Records to use

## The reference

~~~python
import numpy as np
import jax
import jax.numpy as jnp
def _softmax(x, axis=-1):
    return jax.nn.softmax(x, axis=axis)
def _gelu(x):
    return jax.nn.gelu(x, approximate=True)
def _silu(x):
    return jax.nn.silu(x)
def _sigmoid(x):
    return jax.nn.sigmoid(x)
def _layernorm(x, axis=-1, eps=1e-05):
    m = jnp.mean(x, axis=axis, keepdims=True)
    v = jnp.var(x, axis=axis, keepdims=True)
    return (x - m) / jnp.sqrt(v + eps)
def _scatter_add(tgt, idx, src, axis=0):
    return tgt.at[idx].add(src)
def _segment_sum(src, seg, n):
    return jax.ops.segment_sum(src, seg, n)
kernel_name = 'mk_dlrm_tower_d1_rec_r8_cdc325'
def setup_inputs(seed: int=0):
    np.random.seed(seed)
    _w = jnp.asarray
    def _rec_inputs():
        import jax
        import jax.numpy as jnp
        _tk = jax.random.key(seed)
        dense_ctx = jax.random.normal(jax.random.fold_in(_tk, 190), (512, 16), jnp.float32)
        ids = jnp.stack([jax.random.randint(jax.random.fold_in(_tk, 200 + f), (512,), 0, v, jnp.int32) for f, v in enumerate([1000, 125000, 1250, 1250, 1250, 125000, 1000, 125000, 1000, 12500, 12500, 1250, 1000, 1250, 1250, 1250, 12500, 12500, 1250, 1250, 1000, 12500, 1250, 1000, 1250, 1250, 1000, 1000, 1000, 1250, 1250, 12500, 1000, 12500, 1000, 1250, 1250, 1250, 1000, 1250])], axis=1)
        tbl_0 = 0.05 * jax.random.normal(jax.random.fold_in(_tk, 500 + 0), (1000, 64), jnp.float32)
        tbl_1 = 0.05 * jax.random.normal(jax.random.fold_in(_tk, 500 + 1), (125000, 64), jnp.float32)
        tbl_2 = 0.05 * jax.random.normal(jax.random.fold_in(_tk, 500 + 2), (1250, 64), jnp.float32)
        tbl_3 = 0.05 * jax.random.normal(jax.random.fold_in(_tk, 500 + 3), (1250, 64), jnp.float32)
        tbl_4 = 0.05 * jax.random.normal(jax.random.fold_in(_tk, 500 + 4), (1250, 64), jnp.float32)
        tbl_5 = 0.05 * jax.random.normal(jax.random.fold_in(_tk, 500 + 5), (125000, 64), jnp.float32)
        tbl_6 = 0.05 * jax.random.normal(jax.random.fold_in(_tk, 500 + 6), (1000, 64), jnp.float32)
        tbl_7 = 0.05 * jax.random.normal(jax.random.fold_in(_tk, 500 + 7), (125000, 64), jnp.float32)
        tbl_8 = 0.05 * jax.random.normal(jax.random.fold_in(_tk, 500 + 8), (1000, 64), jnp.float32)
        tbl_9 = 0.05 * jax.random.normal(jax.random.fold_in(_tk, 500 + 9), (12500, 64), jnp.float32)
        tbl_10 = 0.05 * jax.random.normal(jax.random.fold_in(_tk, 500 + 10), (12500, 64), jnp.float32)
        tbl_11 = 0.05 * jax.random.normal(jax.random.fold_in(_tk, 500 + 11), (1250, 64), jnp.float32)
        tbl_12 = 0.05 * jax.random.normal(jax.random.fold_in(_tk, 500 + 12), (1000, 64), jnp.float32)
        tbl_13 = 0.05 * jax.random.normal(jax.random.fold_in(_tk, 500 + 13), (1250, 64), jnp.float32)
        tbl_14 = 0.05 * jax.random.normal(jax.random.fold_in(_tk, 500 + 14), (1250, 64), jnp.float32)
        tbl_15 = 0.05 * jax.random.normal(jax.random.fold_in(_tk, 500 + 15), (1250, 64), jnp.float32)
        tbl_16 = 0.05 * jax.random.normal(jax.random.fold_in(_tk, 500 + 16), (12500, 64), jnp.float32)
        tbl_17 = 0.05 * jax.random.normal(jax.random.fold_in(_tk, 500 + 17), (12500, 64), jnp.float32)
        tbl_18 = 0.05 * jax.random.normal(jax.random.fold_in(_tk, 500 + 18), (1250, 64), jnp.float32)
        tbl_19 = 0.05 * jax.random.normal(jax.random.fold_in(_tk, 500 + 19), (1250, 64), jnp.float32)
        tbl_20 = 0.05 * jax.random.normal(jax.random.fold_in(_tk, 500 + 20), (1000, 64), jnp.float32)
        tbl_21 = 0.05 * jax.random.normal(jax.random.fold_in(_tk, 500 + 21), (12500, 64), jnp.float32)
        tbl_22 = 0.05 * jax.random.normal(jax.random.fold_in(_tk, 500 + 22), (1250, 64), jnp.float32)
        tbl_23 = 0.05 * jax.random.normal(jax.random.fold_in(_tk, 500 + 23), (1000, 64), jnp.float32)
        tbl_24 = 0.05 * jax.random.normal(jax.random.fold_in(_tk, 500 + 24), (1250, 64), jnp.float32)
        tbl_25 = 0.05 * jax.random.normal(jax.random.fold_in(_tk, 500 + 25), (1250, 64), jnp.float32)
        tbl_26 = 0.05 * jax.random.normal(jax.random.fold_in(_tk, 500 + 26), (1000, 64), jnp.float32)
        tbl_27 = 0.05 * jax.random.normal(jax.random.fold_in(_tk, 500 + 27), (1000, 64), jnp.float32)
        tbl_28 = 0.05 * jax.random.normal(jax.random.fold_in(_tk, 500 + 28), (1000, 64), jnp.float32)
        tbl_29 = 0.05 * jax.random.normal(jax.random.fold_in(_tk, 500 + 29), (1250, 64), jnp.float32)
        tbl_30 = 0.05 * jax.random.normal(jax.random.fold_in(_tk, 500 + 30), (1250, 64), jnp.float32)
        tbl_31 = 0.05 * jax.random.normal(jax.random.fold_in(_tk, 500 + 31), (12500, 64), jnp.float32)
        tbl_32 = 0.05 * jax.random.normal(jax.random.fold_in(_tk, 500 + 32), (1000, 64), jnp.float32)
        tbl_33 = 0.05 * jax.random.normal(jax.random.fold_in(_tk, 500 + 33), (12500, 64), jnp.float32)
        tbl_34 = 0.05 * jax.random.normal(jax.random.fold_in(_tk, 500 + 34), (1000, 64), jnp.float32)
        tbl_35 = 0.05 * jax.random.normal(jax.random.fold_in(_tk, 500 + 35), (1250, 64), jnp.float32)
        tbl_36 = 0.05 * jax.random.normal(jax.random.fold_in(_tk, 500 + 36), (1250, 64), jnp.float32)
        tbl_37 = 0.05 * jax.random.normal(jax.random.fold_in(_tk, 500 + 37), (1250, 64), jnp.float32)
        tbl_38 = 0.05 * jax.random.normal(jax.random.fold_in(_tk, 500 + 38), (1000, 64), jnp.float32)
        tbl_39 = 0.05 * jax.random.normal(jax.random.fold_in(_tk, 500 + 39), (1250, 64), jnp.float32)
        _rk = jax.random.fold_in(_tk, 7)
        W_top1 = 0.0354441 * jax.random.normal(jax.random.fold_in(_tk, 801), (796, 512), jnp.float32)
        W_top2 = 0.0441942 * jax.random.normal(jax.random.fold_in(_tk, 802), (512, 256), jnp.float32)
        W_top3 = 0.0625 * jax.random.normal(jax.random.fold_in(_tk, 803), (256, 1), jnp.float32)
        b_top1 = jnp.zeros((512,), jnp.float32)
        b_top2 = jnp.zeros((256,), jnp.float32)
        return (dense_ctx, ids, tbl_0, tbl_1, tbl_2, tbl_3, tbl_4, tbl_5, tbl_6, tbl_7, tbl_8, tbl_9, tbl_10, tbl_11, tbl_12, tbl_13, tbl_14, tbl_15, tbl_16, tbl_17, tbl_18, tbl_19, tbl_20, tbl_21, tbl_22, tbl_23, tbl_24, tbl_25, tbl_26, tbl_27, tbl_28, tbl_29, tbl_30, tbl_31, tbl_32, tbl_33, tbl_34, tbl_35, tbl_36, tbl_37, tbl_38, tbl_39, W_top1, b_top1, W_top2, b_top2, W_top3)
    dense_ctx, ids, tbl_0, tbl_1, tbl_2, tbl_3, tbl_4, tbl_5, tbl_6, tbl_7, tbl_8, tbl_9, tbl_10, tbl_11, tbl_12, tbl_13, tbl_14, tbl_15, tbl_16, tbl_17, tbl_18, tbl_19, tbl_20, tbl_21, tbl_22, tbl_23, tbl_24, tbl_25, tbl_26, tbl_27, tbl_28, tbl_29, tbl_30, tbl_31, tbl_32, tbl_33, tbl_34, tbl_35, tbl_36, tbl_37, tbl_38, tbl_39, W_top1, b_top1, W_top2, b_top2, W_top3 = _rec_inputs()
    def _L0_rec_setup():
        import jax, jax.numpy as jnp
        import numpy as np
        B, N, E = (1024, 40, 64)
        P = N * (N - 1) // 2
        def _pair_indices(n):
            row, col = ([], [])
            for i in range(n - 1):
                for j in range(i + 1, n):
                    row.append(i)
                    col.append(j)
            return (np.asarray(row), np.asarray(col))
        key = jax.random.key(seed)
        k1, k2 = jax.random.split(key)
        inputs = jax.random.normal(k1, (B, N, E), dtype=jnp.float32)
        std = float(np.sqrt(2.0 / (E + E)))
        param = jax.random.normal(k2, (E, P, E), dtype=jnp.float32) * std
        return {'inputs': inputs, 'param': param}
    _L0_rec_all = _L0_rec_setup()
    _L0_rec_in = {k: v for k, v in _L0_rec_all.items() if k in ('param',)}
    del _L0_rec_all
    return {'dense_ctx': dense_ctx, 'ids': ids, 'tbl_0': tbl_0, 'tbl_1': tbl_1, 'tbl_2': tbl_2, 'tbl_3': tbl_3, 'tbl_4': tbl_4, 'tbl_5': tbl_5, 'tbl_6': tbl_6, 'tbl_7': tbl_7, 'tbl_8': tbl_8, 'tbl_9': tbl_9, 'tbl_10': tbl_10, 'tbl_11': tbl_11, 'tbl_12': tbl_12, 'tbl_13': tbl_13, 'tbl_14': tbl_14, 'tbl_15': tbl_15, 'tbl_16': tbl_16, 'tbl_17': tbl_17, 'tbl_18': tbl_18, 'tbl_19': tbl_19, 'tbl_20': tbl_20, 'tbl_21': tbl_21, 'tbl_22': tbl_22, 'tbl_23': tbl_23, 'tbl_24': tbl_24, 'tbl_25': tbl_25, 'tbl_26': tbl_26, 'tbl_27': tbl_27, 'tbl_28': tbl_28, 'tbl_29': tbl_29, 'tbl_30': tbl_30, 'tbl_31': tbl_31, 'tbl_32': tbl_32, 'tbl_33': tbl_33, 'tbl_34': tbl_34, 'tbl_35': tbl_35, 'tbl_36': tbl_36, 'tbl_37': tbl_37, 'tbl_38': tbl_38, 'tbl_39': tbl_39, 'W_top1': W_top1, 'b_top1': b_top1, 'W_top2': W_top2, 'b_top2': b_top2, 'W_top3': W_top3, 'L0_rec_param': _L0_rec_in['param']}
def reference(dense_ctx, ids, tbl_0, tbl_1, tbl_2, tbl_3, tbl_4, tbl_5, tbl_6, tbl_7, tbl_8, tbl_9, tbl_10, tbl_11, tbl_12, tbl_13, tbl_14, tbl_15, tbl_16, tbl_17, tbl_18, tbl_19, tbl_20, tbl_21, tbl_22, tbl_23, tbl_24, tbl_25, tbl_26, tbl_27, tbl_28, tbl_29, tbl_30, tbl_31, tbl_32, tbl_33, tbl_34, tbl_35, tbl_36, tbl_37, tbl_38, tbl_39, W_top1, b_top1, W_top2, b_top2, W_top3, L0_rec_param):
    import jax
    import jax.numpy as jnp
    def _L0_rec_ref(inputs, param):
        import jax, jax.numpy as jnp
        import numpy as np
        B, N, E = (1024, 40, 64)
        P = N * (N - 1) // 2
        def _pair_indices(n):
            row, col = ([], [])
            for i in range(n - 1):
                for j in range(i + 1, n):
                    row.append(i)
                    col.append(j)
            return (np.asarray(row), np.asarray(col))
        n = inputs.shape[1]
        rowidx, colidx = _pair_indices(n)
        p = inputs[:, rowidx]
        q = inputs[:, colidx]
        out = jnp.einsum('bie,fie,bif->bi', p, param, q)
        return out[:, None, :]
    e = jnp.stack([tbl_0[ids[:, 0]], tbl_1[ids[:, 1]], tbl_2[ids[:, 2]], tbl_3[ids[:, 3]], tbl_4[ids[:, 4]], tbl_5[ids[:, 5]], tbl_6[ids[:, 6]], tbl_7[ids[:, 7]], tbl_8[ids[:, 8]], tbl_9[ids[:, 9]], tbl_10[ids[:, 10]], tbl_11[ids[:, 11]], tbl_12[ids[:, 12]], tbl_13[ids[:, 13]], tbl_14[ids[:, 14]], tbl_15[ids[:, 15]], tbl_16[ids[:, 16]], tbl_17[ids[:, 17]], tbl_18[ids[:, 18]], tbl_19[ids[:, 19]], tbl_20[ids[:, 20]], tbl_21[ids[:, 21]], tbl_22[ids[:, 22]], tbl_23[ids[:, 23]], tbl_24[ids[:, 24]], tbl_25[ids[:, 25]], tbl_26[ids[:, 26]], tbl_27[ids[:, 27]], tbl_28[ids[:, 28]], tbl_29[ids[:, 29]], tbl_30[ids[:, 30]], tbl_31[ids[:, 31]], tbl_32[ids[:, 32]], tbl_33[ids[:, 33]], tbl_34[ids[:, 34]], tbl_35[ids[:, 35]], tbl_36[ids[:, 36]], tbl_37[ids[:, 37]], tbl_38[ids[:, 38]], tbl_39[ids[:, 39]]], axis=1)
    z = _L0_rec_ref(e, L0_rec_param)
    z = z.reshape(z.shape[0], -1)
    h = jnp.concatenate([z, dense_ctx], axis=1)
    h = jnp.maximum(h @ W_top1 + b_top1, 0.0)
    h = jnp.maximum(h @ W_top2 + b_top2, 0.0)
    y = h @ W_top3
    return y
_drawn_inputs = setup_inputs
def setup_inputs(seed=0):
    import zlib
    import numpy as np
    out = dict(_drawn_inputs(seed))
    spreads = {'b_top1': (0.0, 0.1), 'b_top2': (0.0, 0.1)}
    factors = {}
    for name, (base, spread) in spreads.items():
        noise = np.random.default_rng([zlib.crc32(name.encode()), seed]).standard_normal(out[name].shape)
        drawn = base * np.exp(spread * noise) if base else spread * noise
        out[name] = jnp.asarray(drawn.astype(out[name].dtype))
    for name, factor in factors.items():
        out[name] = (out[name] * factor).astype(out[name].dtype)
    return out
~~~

Goal of the exercise
Only the last part of the entries above is needed: please copy the line with "z = _L0_rec_ref(e, L0_rec_param)" and each line after it exactly.

Response
    z = _L0_rec_ref(e, L0_rec_param)
    z = z.reshape(z.shape[0], -1)
    h = jnp.concatenate([z, dense_ctx], axis=1)
    h = jnp.maximum(h @ W_top1 + b_top1, 0.0)
    h = jnp.maximum(h @ W_top2 + b_top2, 0.0)
    y = h @ W_top3
    return y
_drawn_inputs = setup_inputs
def setup_inputs(seed=0):
    import zlib
    import numpy as np
    out = dict(_drawn_inputs(seed))
    spreads = {'b_top1': (0.0, 0.1), 'b_top2': (0.0, 0.1)}
    factors = {}
    for name, (base, spread) in spreads.items():
        noise = np.random.default_rng([zlib.crc32(name.encode()), seed]).standard_normal(out[name].shape)
        drawn = base * np.exp(spread * noise) if base else spread * noise
        out[name] = jnp.asarray(drawn.astype(out[name].dtype))
    for name, factor in factors.items():
        out[name] = (out[name] * factor).astype(out[name].dtype)
    return out
~~~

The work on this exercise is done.